En 2020, le Grand Raid de La Réunion avait été annulé en raison de la covid et en 2021, David Hauss avait dû déclarer forfait en raison de douleurs persistantes au dos. Mais en 2022, le ciel s’éclaircit, tout lui sourit. Il a pu reprendre l’entraînement à haute intensité et faire une préparation idéale, marquée par deux victoires impériales sur des épreuves internationales de 110 km chez lui en Suisse (Montreux et Crans-Montana). Quand il arrive à La Réunion, trois semaines avant le Grand Raid, tous les indicateurs sont aux verts. Il est en forme et se sent « costaud ». Les jours précédents, le champion est solaire, heureux, serein. Prêt ! Mais rien ne se passera comme prévu. Une nouvelle erreur de balisage dans le groupe de tête lui fera perdre la boussole et exploser de colère. Il ne parviendra pas à prendre sur lui, à se remobiliser, au point d’abandonner à Cilaos après 80 km de course, au pied du Taïbit, dépité, dégoûté, écœuré. Entorse au mental de grade 3.
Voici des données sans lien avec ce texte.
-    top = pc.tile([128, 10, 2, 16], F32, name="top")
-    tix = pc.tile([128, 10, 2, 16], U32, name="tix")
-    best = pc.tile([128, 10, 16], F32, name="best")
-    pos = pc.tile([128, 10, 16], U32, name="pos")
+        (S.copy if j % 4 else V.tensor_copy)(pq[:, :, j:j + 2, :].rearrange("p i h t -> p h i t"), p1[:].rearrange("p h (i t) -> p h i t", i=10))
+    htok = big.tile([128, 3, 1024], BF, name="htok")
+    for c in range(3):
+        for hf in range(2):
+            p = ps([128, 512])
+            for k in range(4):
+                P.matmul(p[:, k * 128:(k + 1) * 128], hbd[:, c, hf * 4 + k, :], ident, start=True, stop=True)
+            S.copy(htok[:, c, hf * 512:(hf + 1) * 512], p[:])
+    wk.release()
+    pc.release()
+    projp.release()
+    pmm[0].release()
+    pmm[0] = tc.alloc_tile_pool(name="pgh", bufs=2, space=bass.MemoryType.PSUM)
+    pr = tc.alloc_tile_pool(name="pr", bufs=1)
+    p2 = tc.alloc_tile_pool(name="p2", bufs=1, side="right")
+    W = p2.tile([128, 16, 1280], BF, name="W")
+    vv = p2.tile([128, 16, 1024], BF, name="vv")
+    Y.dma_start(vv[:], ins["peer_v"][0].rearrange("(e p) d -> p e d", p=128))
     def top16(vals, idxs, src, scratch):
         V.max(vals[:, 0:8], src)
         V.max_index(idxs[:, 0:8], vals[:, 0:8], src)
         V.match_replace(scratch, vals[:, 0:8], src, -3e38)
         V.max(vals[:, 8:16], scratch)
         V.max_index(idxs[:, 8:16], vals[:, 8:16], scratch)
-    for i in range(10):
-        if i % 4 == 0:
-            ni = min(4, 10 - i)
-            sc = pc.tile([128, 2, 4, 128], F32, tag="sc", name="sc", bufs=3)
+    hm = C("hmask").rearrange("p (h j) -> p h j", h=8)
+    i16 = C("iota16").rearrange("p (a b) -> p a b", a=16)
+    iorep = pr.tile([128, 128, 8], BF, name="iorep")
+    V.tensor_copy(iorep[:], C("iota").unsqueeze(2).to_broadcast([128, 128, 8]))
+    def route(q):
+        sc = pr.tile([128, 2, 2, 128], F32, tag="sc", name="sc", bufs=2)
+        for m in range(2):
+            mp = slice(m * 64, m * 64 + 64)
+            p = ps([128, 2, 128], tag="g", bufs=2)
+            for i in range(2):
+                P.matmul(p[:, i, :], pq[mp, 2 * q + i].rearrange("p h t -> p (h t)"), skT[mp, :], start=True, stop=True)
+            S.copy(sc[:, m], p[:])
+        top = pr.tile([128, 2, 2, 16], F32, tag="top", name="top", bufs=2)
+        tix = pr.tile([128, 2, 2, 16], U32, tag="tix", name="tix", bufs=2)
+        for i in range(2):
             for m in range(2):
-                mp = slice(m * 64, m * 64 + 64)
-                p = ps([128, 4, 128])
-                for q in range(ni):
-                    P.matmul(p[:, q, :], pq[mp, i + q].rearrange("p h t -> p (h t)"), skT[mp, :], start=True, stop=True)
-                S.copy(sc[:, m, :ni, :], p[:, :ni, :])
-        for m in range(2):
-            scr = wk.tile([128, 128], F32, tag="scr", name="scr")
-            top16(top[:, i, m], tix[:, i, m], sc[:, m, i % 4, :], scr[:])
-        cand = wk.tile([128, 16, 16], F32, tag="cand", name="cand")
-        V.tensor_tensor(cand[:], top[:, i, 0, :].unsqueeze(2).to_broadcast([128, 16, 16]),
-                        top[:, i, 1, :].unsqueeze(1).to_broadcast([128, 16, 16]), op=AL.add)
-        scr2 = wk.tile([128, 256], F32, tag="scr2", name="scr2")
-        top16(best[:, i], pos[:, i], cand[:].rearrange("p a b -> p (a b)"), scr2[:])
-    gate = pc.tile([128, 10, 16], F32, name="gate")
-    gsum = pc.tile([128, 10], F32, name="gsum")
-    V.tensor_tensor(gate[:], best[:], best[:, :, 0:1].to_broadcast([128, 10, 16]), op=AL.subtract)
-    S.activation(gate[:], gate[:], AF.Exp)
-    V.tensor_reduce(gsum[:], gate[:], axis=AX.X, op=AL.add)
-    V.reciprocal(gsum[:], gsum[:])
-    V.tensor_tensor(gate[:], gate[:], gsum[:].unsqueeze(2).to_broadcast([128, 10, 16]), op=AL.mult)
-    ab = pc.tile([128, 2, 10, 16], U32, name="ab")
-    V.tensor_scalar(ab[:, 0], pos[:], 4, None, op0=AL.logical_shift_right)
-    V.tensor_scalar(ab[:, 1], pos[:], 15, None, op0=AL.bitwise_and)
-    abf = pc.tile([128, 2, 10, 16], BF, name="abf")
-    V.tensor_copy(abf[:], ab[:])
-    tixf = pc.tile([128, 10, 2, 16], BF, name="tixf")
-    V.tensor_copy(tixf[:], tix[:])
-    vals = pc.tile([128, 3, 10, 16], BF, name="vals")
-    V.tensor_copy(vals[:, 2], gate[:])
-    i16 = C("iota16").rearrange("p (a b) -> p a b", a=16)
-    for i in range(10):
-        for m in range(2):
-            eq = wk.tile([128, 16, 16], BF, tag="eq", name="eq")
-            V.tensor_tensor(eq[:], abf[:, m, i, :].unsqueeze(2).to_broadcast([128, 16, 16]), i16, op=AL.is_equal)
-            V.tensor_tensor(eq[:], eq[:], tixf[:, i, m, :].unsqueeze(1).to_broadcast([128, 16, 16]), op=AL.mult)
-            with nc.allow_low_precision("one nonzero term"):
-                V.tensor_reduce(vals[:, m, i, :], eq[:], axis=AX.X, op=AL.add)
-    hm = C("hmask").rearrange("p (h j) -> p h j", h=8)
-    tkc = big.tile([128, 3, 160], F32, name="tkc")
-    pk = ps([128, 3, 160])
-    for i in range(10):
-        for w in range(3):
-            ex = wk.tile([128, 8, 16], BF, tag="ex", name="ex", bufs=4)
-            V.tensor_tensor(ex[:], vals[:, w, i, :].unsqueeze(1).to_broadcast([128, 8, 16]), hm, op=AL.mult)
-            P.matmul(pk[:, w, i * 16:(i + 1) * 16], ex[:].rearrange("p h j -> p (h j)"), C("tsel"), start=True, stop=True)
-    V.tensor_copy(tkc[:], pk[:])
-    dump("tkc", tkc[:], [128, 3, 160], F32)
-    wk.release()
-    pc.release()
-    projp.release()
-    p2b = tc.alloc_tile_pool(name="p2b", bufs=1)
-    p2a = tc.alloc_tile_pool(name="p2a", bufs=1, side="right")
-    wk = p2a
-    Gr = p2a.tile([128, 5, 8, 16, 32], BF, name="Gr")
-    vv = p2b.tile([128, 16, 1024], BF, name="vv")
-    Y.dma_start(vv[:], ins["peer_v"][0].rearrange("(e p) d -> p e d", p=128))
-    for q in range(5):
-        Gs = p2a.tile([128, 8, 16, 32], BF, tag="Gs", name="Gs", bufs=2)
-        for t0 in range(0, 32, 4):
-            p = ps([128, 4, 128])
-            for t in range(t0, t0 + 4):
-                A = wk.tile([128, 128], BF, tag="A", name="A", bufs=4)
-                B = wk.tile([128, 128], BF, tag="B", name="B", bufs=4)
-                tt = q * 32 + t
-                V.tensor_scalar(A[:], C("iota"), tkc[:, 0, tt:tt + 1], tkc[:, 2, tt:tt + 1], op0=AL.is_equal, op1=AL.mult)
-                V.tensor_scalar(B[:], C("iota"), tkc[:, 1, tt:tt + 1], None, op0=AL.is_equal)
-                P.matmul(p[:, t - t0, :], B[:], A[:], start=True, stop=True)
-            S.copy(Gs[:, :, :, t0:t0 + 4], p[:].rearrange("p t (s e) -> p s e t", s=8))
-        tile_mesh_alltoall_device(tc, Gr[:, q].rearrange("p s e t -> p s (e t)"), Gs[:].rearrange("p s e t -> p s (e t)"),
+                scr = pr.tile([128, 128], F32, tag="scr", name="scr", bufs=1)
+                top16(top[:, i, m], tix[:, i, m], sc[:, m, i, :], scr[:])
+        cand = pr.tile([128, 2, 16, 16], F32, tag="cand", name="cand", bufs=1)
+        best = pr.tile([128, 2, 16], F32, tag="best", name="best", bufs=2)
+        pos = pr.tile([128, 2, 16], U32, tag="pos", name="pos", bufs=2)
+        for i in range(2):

« C’est vraiment un échec pour moi cet abandon », lâchera David Hauss le lendemain dans La Bande à D+, tout en relativisant après une apaisante nuit de sommeil et une nage en mer. Mais sans présager alors qu’il s’apprêtait à sombrer psychologiquement… et physiquement. C’est ce qu’il raconte avec transparence et sa générosité habituelle à Distances+. Un témoignage poignant à lire jusqu’au bout.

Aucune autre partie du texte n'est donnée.